Offensichtlich sind Krieger immer direkter als Techniker, selbst wenn es sich um Zuchtmenschen handelt. Meine Sekretärin bat ihn, zu entschuldigen, daß ich mich vorher nicht bei ihm gemeldet hätte, um mich zu erklären und erzählte, daß ich bis spät in die Nacht gearbeitet hatte, um wirklich jeden Tag alle Emails zu beantworten. Das hatte ich tatsächlich getan, denn ich wußte, wie sehr einen solche Ideen quälen konnten, selbst wenn man sich beinahe sicher war, daß die neue furchtbare Idee genau so ein Unsinn war wie die direkt vorhergehende und daß man auch ohne äußere Hilfe darauf kommen würde, warum das nun wirklich überhaupt nicht stimmen konnte.
"Mach dir keine Gedanken darum.
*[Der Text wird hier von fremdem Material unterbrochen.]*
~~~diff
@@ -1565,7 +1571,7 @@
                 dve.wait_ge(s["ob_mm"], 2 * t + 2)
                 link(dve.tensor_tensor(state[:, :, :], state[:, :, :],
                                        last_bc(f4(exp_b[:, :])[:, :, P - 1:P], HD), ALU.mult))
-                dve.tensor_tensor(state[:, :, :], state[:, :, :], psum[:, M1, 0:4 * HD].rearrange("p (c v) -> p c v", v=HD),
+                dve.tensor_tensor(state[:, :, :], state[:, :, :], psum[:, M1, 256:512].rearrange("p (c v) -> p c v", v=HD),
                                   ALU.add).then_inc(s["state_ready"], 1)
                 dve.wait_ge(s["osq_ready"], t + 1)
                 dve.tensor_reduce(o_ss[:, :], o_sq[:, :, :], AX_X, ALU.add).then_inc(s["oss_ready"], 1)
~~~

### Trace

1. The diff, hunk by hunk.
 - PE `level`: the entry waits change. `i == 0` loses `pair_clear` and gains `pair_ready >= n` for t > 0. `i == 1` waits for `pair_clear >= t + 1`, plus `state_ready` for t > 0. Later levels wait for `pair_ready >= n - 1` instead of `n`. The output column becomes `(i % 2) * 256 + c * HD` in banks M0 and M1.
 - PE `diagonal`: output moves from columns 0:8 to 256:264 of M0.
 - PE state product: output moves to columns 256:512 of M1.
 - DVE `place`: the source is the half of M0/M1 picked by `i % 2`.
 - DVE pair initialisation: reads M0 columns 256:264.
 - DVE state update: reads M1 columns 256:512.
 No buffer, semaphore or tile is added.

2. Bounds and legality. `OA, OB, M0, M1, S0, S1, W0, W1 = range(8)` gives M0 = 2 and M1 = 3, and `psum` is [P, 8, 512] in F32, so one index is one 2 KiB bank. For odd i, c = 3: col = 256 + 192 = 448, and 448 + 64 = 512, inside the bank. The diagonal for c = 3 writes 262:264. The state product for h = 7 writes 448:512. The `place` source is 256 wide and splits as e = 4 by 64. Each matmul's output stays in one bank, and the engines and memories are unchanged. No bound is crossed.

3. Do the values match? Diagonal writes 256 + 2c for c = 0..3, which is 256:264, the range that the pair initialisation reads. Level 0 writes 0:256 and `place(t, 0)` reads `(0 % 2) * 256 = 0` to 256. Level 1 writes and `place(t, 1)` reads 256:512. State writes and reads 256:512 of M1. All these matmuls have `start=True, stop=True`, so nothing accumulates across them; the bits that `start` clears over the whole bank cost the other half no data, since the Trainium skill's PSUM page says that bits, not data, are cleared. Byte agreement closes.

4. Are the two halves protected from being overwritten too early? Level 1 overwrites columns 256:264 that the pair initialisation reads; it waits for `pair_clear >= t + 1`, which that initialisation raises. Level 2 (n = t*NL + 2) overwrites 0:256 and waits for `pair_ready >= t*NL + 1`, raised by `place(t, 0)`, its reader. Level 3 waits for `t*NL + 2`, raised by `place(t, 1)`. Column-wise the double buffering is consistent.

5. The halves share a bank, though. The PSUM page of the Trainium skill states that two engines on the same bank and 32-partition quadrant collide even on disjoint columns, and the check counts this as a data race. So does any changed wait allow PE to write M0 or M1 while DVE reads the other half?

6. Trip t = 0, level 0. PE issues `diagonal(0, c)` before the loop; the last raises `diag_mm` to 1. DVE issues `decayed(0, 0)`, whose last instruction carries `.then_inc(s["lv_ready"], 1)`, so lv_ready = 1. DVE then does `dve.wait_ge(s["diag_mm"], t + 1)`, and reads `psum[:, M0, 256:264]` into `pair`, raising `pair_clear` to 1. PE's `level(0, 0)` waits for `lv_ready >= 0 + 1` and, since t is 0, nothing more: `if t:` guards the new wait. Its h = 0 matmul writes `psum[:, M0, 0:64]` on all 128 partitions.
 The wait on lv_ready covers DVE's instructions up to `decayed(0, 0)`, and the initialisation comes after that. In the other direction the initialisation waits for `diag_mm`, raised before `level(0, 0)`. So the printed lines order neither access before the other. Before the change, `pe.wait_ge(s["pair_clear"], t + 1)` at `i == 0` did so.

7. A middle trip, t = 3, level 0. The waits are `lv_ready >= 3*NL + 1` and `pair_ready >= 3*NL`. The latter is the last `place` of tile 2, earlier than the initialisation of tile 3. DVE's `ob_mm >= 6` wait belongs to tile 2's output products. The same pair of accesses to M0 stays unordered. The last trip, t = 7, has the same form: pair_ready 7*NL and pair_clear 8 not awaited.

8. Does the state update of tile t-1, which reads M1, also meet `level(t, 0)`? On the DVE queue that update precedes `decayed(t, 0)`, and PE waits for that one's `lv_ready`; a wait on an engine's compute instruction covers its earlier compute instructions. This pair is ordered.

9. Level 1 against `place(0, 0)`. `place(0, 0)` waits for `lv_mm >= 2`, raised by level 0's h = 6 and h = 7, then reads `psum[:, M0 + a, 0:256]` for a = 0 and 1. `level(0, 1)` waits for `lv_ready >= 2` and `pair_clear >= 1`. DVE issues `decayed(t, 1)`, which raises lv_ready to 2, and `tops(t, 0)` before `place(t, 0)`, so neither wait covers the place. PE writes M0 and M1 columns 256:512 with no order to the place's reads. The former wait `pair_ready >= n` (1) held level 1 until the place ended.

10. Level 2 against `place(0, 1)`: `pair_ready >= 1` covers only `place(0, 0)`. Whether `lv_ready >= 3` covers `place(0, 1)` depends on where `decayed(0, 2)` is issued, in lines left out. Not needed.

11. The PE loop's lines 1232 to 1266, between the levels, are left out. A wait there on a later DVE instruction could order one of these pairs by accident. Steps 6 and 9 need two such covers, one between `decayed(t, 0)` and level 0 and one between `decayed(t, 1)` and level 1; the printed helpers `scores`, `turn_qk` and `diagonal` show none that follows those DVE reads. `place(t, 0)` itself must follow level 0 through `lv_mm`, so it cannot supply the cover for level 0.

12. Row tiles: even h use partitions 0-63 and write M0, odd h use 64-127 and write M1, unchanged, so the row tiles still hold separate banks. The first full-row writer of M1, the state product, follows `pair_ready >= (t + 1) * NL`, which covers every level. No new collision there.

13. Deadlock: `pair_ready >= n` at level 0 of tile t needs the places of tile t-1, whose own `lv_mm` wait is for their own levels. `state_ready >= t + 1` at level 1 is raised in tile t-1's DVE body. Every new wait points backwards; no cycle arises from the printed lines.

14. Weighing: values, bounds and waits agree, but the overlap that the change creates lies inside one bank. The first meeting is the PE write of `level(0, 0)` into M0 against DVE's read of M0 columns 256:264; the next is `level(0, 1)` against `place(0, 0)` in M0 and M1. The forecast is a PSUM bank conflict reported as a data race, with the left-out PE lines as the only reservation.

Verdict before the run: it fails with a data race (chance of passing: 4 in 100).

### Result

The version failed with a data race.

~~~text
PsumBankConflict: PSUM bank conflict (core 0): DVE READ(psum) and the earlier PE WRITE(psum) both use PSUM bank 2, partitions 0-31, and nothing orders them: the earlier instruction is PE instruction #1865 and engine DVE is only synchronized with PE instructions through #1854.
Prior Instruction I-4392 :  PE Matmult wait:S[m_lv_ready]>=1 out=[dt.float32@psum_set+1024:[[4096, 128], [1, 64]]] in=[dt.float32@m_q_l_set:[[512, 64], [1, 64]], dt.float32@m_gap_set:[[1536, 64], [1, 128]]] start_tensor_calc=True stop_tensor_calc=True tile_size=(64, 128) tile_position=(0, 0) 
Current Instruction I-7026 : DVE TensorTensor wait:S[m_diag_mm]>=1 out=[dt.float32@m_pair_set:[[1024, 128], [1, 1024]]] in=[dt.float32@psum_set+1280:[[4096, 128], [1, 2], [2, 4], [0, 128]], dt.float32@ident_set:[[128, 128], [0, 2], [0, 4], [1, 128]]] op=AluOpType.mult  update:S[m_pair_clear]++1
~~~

Ich bin auch durchaus in der Lage, mich in Geduld zu fassen, wenn das für eine gute Sache nötig ist." antwortete Serris.
Ich hatte wieder einmal Kelo vor Augen, wie er sagte, er würde auch Aannanns Gästen gerne als Nahrung dienen und danach bis zu seinem Tod genauso war wie immer. Zuchtmenschen waren besser in der Lage, ihre Gefühle zu regulieren und offensichtlich auch immer bessere Diplomaten als Freigeborene, unabhängig davon wo sie von wem gezüchtet wurden. Den letzten Gedanken sprach ich auch aus.
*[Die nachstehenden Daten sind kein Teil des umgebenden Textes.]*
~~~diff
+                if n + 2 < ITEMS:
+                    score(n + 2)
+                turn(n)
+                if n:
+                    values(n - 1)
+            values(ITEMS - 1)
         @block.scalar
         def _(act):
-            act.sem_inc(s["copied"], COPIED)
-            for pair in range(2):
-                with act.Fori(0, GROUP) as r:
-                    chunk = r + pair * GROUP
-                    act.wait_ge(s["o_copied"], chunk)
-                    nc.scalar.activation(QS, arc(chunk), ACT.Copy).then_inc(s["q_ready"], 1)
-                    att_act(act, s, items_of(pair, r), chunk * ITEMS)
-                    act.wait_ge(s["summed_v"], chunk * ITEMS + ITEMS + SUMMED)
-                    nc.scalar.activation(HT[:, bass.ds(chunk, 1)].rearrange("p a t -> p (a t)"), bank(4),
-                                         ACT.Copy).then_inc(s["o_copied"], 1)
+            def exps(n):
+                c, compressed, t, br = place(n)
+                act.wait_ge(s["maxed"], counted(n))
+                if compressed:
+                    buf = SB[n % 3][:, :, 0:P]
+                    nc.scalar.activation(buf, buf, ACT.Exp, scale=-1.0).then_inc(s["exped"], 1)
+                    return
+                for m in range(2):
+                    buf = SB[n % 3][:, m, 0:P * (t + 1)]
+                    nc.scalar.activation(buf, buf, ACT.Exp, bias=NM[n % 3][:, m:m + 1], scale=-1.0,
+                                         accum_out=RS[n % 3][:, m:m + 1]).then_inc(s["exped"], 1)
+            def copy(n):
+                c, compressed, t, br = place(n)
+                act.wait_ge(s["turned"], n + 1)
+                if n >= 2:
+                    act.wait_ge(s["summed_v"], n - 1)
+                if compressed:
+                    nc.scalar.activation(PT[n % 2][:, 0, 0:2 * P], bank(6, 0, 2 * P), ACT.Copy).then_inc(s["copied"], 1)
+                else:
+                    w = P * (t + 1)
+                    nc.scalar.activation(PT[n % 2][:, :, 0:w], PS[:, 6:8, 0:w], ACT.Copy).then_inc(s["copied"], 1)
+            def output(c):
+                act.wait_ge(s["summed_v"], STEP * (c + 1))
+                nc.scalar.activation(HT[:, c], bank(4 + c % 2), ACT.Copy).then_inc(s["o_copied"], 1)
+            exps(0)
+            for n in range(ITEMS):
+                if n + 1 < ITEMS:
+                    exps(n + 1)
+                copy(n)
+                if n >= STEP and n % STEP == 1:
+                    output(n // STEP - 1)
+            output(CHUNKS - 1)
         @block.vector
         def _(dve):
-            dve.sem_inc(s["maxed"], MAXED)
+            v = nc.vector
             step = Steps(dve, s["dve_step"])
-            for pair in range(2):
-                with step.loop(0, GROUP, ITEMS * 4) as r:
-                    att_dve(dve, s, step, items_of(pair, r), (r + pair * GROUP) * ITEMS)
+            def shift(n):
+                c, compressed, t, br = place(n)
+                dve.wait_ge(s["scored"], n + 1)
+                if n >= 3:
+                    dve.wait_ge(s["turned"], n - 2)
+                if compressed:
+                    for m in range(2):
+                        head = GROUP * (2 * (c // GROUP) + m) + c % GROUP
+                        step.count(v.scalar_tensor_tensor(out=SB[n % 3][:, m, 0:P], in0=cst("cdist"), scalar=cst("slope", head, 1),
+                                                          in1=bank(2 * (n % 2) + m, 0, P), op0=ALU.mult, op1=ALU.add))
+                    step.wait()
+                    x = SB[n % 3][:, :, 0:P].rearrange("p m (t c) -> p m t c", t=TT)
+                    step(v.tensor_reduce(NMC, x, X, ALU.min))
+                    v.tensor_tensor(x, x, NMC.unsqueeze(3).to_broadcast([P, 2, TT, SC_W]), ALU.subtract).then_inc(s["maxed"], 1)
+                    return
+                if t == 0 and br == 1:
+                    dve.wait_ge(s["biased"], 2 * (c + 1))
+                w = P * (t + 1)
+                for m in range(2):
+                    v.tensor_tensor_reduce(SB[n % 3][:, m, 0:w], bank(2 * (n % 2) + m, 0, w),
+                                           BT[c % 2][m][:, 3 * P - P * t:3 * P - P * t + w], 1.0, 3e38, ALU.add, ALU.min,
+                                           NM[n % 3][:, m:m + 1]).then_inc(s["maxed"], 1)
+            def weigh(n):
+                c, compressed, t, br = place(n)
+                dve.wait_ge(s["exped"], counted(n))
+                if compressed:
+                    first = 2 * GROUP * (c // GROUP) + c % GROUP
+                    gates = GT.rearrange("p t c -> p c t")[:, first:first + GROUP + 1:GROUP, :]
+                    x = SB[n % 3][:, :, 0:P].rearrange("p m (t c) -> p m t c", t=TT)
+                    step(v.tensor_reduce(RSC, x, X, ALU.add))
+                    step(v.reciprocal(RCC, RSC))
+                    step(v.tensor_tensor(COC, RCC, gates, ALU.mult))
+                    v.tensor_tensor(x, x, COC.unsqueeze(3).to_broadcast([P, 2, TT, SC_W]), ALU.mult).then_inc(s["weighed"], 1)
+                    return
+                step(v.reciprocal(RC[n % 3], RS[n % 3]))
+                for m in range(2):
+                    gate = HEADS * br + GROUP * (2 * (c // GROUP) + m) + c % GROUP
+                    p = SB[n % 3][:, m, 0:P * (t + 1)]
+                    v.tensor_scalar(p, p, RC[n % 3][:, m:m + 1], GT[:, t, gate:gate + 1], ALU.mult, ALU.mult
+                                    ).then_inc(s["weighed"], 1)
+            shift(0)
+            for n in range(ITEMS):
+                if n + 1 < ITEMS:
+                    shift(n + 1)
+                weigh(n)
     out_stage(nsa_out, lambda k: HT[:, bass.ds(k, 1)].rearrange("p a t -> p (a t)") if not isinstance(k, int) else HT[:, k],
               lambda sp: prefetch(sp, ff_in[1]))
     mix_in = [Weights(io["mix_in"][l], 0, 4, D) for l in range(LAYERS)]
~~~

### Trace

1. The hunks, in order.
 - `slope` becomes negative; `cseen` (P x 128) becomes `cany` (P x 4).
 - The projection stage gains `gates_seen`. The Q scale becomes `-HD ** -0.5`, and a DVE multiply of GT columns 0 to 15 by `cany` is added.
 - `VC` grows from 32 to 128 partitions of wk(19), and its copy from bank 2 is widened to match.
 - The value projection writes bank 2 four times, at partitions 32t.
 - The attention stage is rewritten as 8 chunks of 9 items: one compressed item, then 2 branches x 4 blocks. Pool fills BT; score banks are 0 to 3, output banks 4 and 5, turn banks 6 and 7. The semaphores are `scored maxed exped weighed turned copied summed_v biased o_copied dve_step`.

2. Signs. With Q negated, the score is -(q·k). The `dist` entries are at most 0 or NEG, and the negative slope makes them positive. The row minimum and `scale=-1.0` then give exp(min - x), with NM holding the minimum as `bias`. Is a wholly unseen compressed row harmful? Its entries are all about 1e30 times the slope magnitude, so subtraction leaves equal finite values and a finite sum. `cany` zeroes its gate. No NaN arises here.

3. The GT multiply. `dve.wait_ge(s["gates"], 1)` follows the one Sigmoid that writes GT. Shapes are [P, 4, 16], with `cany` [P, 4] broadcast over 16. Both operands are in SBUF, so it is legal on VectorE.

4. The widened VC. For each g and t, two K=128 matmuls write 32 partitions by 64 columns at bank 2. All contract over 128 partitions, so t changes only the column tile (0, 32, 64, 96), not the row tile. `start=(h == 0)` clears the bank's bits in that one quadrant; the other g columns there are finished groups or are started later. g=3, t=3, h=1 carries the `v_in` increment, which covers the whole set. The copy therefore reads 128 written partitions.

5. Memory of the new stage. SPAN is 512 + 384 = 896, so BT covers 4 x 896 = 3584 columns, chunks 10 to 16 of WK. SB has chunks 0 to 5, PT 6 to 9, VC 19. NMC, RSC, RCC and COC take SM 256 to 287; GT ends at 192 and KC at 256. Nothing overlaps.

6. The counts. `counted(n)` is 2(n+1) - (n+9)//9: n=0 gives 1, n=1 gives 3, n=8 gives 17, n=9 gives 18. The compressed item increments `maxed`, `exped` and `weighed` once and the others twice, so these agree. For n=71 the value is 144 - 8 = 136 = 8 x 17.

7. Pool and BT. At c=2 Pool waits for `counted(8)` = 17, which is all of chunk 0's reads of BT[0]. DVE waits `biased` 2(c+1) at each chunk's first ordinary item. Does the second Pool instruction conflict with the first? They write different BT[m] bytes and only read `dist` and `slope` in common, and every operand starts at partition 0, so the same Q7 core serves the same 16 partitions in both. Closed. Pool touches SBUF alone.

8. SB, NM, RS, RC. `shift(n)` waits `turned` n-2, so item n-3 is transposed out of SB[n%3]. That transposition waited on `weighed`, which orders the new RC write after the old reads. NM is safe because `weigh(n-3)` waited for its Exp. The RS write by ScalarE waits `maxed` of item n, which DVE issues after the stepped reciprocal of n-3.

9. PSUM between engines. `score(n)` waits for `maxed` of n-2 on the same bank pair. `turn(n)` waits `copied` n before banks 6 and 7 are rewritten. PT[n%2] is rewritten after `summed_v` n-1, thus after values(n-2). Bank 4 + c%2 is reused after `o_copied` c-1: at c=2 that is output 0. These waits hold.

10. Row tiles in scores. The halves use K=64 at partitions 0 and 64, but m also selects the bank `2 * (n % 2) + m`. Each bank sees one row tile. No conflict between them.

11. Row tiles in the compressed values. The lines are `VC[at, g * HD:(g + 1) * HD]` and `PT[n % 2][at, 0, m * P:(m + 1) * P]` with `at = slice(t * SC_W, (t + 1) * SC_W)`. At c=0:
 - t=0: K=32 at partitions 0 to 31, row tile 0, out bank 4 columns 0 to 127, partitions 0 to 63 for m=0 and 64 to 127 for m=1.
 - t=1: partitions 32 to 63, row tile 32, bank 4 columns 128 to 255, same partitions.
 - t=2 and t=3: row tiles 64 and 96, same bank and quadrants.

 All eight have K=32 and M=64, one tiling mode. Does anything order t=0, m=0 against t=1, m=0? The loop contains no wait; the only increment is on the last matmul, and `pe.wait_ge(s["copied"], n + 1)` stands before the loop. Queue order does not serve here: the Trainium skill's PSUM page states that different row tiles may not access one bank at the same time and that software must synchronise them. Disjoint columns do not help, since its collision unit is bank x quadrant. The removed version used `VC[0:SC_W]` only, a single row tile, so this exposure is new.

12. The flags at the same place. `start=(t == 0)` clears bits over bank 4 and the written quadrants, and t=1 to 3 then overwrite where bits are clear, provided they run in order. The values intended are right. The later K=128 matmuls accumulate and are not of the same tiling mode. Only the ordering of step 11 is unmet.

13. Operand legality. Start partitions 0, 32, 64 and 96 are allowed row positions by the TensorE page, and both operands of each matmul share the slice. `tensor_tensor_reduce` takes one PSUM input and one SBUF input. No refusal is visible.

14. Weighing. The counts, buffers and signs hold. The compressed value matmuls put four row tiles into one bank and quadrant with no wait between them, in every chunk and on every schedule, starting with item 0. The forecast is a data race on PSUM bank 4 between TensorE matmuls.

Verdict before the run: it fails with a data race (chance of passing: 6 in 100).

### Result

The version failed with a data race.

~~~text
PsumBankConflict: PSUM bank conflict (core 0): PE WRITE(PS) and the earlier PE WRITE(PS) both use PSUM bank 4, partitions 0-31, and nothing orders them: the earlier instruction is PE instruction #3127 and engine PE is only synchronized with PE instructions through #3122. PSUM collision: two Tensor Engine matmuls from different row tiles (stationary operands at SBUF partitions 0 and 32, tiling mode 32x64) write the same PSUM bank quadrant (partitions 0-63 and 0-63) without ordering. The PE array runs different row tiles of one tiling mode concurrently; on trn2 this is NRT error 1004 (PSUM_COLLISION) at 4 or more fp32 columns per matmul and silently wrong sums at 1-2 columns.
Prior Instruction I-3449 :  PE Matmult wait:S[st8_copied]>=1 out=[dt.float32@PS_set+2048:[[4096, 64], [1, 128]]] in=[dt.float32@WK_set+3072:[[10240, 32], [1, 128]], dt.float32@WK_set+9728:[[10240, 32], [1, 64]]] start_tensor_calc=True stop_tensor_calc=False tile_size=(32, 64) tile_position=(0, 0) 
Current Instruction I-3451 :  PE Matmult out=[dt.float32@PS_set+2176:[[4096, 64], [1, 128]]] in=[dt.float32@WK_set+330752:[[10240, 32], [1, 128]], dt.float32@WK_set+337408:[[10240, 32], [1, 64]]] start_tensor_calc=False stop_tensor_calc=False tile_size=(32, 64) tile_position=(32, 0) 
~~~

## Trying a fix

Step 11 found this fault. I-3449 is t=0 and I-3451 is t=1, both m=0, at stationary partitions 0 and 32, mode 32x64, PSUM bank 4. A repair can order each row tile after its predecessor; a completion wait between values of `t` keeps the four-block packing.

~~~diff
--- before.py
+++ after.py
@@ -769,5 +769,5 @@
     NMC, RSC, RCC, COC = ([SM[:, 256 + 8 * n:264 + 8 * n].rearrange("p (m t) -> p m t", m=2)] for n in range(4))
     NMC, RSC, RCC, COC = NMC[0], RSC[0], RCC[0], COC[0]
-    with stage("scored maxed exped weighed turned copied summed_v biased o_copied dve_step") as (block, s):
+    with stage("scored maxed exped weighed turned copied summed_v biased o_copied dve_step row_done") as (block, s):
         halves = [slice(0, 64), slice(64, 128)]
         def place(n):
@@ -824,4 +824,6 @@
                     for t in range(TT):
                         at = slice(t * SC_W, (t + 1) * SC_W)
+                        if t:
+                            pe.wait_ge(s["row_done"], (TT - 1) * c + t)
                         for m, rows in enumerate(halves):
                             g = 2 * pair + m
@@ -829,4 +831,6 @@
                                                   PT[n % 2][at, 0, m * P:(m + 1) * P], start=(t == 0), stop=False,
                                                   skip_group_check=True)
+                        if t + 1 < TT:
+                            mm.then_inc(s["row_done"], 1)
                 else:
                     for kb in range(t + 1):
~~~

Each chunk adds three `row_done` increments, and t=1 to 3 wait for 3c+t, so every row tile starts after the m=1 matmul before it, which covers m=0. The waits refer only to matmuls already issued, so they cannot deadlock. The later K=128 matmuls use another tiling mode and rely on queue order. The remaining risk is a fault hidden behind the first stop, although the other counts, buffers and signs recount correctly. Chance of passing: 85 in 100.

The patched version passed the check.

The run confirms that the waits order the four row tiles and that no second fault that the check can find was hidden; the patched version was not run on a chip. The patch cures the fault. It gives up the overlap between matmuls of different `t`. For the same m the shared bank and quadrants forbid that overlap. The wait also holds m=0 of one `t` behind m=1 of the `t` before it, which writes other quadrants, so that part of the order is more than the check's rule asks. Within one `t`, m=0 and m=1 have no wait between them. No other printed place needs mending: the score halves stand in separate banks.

"Das stimmt. Allerdings hast du, indem du den Echsen klar gemacht hast, daß sie sich selber schaden, wenn sie Menschen essen, eine wirklich großartige diplomatische Leistung hingelegt." sagte Serris.
"Ja. Aber ich bin mir nicht sicher, ob ich, bevor ich hier gelandet bin, das Wort Diplomatie überhaupt buchstabieren konnte!" antwortete ich.
Serris lachte:
"Manchmal lernt man aus Erfahrungen, die man niemals machen wollte, Dinge, die durchaus wertvoll sind!"
Ich sah Kelo vor mir, wie er wie hypnotisiert die Schüssel mit seinen Eingeweiden anstarrte. Diesmal sprach ich es aus.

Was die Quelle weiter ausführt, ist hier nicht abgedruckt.